Product Overview of LastMile AI
LastMile AI is a cutting-edge developer platform designed to facilitate the development, debugging, evaluation, and improvement of generative artificial intelligence (AI) applications, particularly focusing on large language models (LLMs). Here’s a detailed look at what the product does and its key features.
Core Purpose
LastMile AI addresses the “last mile” problem in generative AI development, which involves the lack of robust evaluation metrics to measure the performance, accuracy, safety, and reliability of AI applications. The platform is tailored for engineering and product teams to build, test, and deploy AI-driven apps efficiently.
Key Features and Functionality
AutoEval
AutoEval is a central component of the LastMile AI platform. It allows developers to create highly customizable “evaluator models” to test the capabilities of their generative AI applications. Here are some key aspects of AutoEval:
- Custom Metrics: Developers can design and fine-tune custom evaluation metrics tailored to their specific application needs. This includes metrics such as faithfulness, relevance, toxicity, summarization quality, and more.

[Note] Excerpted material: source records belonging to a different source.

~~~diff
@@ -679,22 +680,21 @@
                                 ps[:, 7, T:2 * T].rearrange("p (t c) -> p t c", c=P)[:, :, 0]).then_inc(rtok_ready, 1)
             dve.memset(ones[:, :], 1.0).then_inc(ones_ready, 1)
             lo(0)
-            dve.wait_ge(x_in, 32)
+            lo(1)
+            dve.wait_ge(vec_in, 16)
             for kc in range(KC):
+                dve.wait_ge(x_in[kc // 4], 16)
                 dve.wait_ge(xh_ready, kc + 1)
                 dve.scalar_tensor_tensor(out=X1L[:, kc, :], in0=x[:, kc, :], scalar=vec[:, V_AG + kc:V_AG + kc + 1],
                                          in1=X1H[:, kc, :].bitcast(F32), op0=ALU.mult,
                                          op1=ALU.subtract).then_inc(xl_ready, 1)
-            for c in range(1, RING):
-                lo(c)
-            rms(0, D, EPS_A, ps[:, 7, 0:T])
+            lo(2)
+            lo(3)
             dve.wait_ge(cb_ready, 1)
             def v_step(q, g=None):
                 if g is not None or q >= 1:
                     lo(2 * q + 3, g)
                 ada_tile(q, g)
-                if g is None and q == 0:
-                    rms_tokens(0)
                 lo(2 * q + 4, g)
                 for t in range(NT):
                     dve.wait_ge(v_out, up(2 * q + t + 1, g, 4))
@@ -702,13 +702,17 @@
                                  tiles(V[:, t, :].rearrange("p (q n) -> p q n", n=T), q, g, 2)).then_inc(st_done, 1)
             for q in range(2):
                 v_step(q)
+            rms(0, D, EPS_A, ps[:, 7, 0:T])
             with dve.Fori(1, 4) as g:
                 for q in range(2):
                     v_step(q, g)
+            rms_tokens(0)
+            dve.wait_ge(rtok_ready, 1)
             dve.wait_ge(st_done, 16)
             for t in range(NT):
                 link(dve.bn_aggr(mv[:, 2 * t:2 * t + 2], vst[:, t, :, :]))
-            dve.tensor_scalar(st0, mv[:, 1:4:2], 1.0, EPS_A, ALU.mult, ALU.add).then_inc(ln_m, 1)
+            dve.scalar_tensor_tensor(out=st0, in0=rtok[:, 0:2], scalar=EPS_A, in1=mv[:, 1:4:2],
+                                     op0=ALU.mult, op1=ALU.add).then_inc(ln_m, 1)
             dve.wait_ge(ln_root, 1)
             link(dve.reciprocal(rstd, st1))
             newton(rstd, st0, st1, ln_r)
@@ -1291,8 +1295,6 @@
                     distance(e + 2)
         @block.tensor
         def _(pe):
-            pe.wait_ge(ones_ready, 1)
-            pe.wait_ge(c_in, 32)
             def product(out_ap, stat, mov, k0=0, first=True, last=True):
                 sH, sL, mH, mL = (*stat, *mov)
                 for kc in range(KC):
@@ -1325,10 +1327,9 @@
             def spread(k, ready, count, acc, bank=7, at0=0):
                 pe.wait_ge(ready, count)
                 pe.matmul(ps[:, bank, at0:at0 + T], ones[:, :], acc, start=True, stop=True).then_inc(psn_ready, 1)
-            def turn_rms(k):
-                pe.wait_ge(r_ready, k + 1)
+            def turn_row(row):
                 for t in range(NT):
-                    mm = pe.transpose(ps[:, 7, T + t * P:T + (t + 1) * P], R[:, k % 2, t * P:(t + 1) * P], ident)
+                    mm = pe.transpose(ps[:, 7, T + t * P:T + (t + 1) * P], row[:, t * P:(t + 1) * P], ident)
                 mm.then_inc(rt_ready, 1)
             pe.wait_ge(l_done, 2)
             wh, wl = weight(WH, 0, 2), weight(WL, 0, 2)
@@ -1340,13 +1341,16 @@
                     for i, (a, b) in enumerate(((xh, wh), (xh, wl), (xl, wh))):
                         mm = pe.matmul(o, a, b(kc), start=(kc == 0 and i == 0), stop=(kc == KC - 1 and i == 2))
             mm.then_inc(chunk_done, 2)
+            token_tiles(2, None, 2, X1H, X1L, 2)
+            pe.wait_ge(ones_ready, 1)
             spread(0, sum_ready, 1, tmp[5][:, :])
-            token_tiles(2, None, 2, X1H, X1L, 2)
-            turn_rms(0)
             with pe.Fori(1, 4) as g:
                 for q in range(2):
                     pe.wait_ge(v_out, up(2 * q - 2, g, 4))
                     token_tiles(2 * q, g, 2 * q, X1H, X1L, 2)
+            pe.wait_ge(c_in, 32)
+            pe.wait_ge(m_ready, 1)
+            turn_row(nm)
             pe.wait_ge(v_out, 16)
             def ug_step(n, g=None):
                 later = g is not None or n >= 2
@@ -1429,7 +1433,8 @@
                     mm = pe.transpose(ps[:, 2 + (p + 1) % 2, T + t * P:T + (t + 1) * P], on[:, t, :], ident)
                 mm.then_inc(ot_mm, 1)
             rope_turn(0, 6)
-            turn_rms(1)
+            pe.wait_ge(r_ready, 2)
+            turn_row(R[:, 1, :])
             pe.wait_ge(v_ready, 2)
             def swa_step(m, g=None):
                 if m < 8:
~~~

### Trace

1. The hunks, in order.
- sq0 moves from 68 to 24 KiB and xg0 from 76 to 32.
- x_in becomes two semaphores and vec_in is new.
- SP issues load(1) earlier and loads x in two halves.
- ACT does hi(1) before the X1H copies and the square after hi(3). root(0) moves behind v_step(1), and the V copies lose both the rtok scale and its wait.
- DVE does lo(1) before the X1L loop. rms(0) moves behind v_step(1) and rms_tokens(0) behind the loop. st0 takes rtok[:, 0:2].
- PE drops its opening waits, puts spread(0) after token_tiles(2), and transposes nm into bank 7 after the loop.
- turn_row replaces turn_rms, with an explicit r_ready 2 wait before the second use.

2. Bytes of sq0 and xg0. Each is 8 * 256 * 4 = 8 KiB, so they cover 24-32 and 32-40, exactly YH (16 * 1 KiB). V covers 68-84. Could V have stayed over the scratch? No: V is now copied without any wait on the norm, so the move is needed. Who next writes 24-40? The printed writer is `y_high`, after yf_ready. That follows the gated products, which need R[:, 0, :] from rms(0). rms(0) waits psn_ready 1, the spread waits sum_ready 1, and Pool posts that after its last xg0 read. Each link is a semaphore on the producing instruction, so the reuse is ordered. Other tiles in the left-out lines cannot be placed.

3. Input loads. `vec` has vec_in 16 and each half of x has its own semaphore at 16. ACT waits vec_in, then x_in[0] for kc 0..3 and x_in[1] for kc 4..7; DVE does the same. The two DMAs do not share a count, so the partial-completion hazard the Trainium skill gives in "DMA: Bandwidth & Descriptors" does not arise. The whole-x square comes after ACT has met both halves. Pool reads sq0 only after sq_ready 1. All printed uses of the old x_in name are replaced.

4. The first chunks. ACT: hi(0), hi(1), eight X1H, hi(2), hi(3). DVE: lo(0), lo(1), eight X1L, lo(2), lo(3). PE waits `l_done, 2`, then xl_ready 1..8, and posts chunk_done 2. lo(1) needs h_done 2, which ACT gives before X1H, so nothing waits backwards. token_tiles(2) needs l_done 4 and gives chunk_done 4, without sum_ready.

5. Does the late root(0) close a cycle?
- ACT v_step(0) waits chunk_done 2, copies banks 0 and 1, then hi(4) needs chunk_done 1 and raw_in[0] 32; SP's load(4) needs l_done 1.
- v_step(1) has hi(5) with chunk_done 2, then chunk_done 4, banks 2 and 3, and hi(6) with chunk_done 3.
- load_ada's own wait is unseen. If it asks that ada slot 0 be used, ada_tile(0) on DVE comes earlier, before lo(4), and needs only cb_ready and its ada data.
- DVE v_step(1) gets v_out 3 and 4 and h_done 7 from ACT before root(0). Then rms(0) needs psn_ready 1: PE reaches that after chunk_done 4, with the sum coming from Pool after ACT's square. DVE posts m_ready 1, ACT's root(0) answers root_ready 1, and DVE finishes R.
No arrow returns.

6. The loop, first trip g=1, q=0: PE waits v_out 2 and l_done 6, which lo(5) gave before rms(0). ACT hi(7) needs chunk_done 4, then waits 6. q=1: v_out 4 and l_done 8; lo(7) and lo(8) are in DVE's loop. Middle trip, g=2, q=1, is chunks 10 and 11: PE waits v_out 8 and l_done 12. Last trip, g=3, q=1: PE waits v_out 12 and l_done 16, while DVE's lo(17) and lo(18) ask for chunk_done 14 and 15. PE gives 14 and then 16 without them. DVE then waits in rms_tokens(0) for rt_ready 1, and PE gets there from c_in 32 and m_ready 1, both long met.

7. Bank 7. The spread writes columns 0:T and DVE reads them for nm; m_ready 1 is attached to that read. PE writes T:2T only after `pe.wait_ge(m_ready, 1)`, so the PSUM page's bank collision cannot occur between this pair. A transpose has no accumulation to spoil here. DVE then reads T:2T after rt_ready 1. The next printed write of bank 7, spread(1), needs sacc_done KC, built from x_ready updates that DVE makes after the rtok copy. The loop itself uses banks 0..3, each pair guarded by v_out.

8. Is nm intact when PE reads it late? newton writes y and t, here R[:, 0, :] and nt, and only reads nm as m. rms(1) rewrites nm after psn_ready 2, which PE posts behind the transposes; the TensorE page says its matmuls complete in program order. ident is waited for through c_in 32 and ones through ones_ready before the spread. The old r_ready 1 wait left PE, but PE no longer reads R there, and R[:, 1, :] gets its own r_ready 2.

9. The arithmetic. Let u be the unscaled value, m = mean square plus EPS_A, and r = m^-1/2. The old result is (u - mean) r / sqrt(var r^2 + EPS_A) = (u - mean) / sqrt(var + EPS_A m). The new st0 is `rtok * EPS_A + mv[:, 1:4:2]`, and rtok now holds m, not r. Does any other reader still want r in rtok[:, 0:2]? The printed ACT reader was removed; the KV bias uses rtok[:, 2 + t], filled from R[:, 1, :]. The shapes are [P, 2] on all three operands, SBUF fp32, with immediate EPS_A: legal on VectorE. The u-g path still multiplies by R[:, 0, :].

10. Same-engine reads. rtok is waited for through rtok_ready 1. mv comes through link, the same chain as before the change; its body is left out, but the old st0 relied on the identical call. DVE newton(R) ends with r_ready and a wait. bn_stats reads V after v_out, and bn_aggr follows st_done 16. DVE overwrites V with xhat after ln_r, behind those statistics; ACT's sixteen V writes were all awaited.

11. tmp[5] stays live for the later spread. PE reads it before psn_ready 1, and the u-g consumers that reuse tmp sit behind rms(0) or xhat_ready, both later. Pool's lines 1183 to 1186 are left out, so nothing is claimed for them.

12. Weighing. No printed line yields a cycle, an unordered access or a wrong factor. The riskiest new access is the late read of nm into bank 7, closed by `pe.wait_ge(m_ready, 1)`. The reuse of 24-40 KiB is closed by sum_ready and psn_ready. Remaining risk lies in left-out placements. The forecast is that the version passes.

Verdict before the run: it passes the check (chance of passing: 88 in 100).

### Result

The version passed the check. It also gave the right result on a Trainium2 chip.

- Synthetic Label Generation: AutoEval can generate synthetic data labels to augment the original training dataset, reducing the need for manual curation by subject matter experts.
- Fine-Tuning Service: The platform provides a fine-tuning service to develop custom evaluators using labeled datasets, which can be refined with human-in-the-loop feedback.
alBERTa Model
LastMile AI introduces alBERTa, a family of small language models optimized for evaluation tasks. These models are characterized by:
- Small Size: 400M parameters, allowing for efficient deployment on CPUs.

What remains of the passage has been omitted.